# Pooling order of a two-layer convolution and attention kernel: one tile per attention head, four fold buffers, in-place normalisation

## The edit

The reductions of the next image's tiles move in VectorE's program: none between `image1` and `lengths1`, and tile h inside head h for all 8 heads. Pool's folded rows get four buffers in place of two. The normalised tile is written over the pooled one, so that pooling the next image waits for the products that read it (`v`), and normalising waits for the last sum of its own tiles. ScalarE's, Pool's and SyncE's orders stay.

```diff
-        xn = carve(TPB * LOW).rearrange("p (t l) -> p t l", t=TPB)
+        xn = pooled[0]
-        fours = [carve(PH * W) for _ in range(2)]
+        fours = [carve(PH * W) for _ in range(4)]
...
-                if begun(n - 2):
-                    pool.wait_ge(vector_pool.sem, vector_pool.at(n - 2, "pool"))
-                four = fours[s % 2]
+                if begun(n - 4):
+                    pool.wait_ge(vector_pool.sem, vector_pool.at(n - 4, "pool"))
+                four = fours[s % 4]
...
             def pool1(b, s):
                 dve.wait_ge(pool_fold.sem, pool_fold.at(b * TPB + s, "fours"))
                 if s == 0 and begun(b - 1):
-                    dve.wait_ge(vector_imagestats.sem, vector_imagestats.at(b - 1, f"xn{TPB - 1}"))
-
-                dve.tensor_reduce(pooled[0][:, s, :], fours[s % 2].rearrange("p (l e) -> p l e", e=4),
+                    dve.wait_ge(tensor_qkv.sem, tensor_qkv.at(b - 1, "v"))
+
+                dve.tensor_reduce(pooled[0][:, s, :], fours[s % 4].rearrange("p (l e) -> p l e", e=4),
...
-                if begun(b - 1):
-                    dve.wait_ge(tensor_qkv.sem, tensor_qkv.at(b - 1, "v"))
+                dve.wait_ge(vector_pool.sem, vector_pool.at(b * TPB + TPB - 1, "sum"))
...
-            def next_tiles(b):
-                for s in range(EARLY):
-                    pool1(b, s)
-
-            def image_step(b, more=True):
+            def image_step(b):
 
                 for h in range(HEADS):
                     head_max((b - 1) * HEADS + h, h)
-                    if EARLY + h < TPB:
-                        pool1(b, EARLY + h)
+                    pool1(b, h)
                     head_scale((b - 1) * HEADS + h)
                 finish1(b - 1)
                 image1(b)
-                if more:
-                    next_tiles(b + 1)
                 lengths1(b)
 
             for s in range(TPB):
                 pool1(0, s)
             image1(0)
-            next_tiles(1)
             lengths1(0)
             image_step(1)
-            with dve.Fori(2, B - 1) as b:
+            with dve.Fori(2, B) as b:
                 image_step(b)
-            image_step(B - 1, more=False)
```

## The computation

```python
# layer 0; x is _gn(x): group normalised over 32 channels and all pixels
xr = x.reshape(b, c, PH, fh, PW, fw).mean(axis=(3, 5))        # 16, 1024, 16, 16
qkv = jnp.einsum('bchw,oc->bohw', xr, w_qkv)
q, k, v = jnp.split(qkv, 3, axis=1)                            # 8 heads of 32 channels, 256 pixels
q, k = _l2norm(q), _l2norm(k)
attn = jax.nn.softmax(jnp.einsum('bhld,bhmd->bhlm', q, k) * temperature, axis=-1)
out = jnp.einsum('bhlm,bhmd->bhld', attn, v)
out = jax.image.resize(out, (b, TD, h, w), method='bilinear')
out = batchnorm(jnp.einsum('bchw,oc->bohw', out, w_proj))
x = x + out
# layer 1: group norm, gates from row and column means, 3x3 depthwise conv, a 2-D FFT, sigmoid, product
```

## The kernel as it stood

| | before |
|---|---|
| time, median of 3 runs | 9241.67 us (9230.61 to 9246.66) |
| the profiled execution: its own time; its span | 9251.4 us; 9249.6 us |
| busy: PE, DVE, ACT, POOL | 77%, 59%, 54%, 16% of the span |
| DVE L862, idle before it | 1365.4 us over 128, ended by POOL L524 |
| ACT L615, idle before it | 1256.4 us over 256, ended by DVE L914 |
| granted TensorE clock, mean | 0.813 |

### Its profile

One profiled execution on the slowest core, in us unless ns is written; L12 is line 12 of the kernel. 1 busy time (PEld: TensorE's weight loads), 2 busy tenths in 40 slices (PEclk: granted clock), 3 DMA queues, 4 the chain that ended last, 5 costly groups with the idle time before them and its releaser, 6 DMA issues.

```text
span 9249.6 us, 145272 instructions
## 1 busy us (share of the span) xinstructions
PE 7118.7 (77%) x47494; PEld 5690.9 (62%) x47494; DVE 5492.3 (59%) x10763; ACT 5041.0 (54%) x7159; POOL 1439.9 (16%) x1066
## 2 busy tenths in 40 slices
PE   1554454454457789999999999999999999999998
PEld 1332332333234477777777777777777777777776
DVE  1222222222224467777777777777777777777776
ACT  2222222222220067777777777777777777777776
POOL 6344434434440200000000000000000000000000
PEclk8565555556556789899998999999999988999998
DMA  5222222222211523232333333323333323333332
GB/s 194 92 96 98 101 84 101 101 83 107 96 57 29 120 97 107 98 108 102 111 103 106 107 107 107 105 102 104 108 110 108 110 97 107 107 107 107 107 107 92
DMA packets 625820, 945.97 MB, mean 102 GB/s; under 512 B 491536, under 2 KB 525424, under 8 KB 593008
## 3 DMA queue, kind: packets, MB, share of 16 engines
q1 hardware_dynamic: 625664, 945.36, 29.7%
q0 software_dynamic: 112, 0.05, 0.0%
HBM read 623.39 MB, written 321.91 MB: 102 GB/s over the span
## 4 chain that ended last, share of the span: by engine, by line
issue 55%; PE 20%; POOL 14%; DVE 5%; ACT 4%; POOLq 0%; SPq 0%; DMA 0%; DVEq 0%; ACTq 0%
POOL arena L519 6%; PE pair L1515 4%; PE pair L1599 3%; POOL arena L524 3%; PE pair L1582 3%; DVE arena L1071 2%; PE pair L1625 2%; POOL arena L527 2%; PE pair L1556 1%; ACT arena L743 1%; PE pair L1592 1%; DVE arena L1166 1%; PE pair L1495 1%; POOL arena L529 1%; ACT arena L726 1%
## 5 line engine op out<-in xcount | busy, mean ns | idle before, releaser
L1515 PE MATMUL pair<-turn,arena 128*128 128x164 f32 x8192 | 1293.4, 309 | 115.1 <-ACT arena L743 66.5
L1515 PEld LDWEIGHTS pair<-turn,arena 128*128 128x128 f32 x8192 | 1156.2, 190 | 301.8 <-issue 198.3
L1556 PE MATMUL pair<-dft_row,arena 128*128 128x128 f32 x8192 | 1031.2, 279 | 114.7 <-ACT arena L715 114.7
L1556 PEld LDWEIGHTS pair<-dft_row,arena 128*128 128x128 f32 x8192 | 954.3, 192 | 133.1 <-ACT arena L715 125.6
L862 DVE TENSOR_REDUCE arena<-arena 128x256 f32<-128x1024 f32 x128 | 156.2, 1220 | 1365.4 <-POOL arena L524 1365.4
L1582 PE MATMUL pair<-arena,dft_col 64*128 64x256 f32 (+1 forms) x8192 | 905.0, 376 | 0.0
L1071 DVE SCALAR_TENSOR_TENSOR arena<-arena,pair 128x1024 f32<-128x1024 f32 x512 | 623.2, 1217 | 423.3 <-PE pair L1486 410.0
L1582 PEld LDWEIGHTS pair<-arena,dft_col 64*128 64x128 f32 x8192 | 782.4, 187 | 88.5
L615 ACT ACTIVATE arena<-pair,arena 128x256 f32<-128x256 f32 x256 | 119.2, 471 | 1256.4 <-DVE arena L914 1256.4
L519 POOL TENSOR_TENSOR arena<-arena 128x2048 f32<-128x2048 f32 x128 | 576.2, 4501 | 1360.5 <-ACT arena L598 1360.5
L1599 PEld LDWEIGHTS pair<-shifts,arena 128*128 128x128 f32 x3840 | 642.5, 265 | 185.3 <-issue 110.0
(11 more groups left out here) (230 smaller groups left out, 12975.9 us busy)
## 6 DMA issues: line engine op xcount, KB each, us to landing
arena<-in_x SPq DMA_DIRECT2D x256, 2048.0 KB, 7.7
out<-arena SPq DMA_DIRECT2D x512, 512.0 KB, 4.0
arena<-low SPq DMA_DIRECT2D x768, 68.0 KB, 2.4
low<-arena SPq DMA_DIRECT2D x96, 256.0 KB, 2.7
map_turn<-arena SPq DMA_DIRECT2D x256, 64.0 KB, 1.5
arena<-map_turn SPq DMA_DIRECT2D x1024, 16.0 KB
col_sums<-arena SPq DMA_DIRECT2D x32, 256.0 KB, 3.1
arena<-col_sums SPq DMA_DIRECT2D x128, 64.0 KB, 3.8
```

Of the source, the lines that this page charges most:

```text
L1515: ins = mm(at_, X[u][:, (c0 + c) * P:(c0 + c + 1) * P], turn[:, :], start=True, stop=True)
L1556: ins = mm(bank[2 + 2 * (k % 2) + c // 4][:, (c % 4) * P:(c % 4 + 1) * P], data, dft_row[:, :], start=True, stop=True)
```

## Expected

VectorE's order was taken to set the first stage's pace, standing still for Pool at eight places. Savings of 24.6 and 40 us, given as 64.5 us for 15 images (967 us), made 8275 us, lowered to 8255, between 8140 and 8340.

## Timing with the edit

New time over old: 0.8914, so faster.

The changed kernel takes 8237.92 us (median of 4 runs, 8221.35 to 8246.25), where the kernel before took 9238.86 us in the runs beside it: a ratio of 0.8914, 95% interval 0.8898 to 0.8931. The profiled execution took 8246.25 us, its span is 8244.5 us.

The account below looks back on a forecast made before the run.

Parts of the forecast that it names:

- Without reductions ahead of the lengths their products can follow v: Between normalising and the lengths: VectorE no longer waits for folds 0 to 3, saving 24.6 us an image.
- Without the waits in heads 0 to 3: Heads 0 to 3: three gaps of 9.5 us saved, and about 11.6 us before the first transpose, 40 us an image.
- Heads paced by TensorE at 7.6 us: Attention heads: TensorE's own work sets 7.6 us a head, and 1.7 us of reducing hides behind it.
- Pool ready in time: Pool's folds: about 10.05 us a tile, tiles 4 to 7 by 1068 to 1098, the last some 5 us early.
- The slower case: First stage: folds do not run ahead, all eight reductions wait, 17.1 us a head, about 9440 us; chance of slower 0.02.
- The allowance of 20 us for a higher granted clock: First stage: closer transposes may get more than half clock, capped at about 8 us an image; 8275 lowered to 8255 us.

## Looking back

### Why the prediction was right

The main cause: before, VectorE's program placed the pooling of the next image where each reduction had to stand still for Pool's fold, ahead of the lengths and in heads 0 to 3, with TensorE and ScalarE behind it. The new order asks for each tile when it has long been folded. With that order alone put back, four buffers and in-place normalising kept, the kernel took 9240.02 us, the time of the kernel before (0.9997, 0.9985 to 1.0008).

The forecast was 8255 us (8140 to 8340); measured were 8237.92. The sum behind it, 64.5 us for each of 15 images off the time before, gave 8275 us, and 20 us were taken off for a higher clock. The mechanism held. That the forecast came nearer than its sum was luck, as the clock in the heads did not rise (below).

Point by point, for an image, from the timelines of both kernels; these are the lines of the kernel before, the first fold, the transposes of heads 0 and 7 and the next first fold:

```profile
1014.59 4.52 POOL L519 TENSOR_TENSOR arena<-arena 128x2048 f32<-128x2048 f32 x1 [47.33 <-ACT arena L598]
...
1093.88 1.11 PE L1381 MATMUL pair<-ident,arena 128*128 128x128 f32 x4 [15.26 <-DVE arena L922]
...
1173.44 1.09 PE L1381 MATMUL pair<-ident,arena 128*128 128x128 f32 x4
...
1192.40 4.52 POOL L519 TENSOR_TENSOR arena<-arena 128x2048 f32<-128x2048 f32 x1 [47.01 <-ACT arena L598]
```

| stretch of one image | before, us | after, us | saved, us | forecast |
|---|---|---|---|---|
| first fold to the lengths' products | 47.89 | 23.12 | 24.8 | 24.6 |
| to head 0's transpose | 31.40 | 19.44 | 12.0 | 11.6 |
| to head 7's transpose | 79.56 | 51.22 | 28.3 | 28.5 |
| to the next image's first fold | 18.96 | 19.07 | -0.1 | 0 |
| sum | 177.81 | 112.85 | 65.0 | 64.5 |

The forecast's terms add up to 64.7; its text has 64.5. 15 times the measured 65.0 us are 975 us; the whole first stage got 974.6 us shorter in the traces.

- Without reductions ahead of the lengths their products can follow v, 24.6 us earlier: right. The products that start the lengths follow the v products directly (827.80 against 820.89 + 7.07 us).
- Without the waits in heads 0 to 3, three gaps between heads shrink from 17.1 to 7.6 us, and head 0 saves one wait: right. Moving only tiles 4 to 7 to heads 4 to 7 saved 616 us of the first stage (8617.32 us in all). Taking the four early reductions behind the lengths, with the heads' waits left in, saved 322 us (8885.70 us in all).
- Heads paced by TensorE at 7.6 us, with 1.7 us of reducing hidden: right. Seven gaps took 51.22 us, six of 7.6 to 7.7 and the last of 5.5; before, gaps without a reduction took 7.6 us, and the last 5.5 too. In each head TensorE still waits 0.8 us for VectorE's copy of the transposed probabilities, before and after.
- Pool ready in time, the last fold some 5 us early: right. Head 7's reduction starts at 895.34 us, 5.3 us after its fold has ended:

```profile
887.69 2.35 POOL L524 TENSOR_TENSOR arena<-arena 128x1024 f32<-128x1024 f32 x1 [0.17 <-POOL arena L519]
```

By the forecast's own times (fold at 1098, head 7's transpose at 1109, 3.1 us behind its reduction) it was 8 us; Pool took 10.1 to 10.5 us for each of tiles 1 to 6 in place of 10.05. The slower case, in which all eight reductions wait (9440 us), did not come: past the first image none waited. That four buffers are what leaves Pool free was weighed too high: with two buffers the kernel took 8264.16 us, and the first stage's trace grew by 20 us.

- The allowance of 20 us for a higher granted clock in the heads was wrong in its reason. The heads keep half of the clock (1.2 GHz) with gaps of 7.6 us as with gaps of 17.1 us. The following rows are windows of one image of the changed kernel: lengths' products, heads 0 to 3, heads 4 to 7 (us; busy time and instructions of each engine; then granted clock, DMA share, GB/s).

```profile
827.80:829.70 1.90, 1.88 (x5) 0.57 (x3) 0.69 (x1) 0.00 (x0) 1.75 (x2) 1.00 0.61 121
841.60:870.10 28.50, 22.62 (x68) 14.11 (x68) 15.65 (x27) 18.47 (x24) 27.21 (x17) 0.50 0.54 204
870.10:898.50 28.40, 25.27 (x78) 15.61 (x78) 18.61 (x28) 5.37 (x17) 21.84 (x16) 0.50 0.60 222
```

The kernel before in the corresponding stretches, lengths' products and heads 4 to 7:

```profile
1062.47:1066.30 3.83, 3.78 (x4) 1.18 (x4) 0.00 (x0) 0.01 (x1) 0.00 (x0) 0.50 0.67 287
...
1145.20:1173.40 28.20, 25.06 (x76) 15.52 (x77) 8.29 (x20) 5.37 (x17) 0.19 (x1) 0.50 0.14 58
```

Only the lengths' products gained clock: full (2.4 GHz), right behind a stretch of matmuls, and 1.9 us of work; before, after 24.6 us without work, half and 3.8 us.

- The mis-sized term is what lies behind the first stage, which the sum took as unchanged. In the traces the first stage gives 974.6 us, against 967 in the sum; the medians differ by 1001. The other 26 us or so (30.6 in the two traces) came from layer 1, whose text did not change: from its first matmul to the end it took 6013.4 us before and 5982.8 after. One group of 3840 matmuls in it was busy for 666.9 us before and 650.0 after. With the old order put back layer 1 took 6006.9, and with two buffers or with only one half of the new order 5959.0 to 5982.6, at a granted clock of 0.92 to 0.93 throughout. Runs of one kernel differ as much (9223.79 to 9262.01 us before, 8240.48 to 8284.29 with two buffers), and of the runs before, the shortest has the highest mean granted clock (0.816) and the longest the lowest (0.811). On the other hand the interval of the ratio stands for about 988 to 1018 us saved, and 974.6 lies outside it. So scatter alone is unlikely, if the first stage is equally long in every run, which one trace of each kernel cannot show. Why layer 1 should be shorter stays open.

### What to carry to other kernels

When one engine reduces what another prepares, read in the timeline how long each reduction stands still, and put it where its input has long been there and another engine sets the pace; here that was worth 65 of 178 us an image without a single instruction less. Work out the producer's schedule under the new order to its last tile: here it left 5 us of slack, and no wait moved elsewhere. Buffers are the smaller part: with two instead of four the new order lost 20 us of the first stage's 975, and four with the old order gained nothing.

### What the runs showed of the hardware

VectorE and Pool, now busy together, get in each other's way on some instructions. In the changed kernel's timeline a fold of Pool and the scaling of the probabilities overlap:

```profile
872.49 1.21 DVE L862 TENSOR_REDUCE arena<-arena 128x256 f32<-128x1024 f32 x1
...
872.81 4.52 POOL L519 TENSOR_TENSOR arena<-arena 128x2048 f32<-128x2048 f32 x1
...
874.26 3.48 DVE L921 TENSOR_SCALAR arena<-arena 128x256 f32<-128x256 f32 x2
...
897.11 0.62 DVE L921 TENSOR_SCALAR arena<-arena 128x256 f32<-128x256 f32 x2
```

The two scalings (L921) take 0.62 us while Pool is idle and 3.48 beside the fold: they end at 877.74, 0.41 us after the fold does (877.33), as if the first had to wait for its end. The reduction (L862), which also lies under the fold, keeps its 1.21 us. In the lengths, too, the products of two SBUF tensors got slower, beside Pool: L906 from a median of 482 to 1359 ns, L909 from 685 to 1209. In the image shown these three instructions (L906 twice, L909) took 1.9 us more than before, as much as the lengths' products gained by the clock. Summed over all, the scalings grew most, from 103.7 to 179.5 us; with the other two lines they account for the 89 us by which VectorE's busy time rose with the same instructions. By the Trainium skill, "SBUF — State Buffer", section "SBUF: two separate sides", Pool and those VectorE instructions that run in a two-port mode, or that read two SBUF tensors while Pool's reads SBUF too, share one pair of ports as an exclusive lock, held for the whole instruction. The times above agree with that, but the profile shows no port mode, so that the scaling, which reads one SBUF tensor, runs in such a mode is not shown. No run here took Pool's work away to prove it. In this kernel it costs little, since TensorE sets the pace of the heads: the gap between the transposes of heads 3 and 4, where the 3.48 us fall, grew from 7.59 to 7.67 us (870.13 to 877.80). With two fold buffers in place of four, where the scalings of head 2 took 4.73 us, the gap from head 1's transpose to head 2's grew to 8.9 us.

◆ ◆ ◆ ◆ ◆ ◆ ◆

## WHAT THIS TASK INVOLVES
Every line that holds the word "matmuls" should be copied from the records.

## YOUR SOLUTION
Only the lengths' products gained clock: full (2.4 GHz), right behind a stretch of matmuls, and 1.9 us of work; before, after 24.6 us without work, half and 3.8 us.
- The mis-sized term is what lies behind the first stage, which the sum took as unchanged. In the traces the first stage gives 974.6 us, against 967 in the sum; the medians differ by 1001. The other 26 us or so (30.6 in the two traces) came from layer 1, whose text did not change: from its first matmul to the end it took 6013.4 us before and 5982.8 after. One group of 3840 matmuls in it was busy for 666.9 us before and 650.0 after. With the old order put back layer 1 took 6006.9, and with two buffers or with only one half of the new order 5959.0 to 5982.6, at a granted clock of 0.92 to 0.93 throughout. Runs of one kernel differ as much (9223.79 to 9262.01 us before, 8240.48 to 8284.29 with two buffers), and of the runs before, the shortest has the highest mean granted clock (0.816) and the longest the lowest (0.811). On the other hand the interval of the ratio stands for about 988 to 1018 us saved, and 974.6 lies outside it. So scatter alone is unlikely, if the first stage is equally long in every run, which one trace of each kernel cannot show. Why layer 1 should be shorter stays open.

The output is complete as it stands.